Work to be completed. Lines with the word "base" in them must be copied from the records below.
=== Data to use ===
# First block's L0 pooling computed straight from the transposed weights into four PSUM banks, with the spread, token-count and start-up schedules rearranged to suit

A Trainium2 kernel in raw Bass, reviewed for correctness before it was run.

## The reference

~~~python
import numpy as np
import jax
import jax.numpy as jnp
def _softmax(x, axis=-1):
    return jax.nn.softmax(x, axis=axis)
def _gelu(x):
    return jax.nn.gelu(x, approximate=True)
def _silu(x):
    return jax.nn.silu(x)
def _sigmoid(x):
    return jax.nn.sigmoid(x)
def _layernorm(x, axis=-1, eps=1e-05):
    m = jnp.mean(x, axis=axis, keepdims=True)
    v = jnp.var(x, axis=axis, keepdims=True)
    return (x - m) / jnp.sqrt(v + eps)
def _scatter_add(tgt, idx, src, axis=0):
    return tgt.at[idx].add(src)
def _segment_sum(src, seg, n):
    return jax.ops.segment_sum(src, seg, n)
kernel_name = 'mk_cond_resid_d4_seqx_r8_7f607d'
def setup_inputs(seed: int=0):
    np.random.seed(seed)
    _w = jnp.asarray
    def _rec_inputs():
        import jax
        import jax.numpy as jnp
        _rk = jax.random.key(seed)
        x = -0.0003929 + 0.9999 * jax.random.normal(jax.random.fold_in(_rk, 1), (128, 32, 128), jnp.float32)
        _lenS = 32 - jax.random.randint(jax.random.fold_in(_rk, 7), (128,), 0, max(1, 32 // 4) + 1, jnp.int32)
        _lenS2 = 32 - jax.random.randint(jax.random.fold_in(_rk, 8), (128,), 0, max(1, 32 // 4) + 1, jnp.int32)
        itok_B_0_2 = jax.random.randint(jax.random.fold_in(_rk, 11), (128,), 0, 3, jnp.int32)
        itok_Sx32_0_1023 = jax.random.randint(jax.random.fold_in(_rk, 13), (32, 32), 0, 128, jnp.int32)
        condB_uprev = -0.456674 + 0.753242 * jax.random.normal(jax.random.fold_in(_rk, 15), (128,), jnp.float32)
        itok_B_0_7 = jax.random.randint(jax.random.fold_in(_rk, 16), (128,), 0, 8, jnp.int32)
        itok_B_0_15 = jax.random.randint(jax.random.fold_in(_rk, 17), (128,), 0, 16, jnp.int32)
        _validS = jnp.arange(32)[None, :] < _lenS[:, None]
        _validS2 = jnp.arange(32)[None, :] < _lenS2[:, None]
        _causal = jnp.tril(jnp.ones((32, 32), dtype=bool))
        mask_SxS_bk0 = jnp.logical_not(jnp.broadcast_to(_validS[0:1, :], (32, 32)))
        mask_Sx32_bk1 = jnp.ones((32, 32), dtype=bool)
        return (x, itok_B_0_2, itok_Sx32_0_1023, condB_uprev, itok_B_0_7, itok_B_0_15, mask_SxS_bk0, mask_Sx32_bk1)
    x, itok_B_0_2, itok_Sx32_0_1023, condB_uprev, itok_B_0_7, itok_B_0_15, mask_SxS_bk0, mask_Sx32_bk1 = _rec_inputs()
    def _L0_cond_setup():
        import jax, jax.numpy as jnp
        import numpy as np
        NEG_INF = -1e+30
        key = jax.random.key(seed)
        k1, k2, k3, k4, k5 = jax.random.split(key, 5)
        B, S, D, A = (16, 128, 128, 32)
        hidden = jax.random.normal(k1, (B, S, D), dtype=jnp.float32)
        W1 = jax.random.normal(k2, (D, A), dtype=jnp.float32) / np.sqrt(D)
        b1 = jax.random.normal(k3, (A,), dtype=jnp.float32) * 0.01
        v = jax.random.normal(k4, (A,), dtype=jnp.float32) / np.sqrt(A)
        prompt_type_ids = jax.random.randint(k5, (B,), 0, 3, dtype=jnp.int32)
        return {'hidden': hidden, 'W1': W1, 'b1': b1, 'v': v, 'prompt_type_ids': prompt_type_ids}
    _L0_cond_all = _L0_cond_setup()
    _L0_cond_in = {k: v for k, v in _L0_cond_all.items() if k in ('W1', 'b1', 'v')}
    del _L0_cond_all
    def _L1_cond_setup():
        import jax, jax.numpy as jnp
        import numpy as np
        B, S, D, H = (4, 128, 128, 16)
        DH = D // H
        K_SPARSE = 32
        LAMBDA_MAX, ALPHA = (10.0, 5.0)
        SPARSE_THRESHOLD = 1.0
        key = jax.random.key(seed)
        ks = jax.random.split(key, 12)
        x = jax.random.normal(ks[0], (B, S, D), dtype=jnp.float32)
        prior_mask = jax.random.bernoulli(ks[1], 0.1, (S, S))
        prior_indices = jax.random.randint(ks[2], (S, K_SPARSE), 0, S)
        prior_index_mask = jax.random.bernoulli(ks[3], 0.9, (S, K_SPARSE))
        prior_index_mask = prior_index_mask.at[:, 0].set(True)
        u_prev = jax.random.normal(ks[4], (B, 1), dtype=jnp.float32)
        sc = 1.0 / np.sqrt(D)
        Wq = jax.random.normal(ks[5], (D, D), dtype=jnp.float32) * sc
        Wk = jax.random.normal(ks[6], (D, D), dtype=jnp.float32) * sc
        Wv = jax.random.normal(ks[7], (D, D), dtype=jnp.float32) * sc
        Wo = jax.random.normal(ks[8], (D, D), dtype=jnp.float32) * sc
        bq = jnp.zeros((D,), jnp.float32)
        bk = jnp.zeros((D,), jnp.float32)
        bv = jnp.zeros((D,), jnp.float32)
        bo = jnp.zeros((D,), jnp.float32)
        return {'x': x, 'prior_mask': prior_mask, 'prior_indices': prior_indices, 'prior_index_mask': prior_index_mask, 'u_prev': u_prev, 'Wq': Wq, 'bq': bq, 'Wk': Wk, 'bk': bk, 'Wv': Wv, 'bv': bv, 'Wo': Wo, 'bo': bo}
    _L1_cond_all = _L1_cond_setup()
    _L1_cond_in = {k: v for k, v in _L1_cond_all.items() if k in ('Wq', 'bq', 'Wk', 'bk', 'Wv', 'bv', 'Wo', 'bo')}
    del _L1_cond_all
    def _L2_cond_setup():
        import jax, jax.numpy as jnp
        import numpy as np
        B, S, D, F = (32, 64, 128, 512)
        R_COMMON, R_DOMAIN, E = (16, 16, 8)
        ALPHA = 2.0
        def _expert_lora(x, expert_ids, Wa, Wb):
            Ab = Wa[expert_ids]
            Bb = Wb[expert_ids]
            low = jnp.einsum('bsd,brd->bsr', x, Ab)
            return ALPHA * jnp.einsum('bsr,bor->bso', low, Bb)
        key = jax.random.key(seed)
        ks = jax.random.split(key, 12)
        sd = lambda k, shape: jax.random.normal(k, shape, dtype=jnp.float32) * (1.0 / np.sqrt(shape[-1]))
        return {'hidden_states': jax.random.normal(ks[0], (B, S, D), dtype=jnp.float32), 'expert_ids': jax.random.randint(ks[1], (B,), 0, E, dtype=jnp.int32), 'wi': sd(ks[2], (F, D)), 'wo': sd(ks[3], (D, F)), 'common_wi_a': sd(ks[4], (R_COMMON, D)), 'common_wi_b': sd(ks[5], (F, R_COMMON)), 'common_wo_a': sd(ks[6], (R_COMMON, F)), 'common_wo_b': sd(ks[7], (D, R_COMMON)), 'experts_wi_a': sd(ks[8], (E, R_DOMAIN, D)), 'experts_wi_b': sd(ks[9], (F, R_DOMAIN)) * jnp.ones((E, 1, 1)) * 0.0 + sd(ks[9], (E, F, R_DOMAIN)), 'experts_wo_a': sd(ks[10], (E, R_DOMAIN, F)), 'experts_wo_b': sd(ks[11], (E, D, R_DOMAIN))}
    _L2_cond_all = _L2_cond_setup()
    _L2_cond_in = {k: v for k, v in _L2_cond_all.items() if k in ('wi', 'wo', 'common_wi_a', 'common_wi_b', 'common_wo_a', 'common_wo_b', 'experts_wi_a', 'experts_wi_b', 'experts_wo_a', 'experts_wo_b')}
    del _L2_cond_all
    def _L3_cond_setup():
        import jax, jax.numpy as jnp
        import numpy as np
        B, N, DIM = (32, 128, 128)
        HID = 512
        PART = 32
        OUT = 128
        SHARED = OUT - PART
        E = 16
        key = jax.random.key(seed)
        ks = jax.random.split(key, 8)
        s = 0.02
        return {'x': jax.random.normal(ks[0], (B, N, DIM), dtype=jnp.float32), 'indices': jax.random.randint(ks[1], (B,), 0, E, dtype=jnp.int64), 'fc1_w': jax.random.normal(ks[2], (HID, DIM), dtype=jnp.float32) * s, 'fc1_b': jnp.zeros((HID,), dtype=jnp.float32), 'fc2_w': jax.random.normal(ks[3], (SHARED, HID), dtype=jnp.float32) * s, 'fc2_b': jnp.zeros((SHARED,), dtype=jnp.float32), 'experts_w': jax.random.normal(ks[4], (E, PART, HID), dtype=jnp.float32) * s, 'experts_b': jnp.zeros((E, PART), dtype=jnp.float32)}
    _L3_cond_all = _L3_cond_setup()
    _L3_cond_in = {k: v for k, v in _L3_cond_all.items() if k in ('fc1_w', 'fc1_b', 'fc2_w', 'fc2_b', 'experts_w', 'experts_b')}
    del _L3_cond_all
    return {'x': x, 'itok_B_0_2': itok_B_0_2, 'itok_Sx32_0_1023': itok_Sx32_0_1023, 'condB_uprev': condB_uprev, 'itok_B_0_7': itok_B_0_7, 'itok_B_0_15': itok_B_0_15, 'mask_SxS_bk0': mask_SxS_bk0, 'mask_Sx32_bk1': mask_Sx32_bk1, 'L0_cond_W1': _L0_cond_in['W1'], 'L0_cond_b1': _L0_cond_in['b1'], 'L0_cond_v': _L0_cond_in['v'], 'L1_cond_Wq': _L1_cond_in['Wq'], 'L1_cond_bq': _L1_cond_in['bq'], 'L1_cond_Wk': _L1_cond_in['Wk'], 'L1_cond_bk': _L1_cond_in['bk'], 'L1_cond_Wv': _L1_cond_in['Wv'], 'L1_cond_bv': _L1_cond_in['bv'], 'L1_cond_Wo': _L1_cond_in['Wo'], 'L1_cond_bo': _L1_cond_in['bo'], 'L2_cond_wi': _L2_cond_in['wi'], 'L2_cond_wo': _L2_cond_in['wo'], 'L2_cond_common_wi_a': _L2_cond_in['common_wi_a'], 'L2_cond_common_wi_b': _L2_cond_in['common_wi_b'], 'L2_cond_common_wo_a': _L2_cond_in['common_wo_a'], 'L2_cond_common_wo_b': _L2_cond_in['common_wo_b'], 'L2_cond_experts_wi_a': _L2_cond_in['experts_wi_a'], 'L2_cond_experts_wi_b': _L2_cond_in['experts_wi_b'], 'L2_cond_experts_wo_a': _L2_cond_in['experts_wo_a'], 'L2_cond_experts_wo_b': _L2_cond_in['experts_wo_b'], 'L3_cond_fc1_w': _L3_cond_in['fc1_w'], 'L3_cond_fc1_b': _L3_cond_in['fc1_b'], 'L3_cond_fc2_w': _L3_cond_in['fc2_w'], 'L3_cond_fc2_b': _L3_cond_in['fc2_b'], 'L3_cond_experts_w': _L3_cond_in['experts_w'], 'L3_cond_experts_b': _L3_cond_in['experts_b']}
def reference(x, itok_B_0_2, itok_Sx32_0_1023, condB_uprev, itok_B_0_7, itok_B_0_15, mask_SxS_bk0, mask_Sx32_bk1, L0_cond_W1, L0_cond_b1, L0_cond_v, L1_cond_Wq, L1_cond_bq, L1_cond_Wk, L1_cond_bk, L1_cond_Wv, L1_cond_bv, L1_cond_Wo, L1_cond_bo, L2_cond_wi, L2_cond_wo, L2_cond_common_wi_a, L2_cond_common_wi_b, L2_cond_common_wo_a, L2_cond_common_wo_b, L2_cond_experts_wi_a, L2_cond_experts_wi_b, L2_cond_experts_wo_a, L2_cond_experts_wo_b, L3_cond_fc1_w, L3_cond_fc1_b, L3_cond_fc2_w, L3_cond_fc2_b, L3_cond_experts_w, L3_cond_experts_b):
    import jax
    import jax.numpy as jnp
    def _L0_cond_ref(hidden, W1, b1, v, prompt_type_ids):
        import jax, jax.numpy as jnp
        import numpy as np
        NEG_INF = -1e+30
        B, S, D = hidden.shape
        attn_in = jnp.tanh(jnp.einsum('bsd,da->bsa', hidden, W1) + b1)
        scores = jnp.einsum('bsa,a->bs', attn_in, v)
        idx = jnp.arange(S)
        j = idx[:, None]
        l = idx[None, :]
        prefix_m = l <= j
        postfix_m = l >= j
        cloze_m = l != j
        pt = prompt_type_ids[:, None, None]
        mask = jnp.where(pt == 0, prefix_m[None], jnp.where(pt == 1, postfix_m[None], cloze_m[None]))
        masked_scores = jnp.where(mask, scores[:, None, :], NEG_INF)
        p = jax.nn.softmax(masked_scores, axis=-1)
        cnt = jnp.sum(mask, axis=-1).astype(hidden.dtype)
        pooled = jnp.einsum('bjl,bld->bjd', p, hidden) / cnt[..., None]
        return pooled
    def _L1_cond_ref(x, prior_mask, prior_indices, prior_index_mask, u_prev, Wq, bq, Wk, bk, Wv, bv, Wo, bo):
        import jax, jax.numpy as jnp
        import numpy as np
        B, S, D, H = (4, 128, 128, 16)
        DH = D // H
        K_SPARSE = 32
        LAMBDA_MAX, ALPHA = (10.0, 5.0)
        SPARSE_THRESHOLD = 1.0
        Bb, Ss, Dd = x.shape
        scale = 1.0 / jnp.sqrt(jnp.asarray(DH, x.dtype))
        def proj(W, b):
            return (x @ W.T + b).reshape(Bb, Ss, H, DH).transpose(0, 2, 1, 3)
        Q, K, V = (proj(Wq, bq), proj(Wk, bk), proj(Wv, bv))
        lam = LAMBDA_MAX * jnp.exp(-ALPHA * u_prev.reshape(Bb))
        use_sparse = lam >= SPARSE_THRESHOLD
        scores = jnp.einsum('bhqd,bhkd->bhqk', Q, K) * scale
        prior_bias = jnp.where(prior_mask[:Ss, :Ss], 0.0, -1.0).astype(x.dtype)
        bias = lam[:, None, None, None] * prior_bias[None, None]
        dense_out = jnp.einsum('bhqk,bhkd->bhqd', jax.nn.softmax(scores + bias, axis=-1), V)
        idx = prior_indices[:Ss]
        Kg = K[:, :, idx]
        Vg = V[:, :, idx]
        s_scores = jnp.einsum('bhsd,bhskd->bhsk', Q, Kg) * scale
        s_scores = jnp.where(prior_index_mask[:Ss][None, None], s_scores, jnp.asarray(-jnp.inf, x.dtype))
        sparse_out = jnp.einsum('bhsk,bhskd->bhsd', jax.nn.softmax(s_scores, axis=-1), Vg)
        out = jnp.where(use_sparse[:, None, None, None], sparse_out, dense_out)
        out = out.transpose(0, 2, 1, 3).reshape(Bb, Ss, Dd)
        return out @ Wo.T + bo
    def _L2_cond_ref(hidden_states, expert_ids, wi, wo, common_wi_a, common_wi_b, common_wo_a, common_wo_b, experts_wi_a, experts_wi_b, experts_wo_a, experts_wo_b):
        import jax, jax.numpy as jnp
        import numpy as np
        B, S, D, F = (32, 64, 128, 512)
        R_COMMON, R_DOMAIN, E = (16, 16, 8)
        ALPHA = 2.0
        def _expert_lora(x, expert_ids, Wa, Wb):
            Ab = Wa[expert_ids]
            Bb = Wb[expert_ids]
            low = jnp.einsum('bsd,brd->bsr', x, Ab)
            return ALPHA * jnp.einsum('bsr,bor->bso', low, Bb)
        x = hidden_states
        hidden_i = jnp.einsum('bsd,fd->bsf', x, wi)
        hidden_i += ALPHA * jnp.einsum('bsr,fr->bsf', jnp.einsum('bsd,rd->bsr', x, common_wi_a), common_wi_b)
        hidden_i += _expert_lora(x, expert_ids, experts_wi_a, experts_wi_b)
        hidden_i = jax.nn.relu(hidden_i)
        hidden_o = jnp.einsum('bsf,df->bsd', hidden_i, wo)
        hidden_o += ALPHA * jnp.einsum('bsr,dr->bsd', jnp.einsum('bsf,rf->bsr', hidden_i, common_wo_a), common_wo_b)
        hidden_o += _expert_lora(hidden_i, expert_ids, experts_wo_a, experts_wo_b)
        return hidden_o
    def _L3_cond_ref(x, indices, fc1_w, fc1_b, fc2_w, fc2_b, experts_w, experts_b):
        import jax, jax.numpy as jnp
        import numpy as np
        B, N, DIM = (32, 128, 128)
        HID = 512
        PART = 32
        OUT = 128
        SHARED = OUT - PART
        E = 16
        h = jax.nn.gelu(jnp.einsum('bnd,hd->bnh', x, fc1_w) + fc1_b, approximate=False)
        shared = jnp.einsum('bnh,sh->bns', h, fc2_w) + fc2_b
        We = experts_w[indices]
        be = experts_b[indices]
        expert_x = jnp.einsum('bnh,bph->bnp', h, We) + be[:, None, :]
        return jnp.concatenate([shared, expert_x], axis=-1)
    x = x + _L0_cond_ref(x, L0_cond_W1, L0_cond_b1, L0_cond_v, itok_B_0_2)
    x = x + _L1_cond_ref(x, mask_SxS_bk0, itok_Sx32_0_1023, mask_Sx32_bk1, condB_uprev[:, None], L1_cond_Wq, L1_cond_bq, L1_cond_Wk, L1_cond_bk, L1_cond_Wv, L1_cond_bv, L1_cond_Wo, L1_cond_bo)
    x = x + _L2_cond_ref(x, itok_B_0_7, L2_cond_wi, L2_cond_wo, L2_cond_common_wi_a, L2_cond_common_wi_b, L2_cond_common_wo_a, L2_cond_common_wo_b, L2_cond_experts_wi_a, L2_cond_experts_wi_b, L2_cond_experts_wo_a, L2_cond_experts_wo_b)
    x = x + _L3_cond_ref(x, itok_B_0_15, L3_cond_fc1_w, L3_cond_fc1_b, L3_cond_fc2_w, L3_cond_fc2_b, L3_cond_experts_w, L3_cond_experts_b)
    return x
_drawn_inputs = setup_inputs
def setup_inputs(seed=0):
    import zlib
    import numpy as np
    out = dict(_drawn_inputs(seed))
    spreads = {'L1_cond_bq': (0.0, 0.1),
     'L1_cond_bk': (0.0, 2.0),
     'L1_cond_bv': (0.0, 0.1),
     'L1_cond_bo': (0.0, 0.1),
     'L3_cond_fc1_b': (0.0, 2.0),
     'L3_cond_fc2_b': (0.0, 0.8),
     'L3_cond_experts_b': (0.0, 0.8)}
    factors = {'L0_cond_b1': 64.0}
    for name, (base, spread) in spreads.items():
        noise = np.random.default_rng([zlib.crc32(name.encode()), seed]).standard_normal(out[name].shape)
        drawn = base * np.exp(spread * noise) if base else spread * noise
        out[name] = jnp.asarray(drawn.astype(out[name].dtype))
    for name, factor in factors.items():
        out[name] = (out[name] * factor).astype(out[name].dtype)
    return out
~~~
===
Answer.
    for name, (base, spread) in spreads.items():
        drawn = base * np.exp(spread * noise) if base else spread * noise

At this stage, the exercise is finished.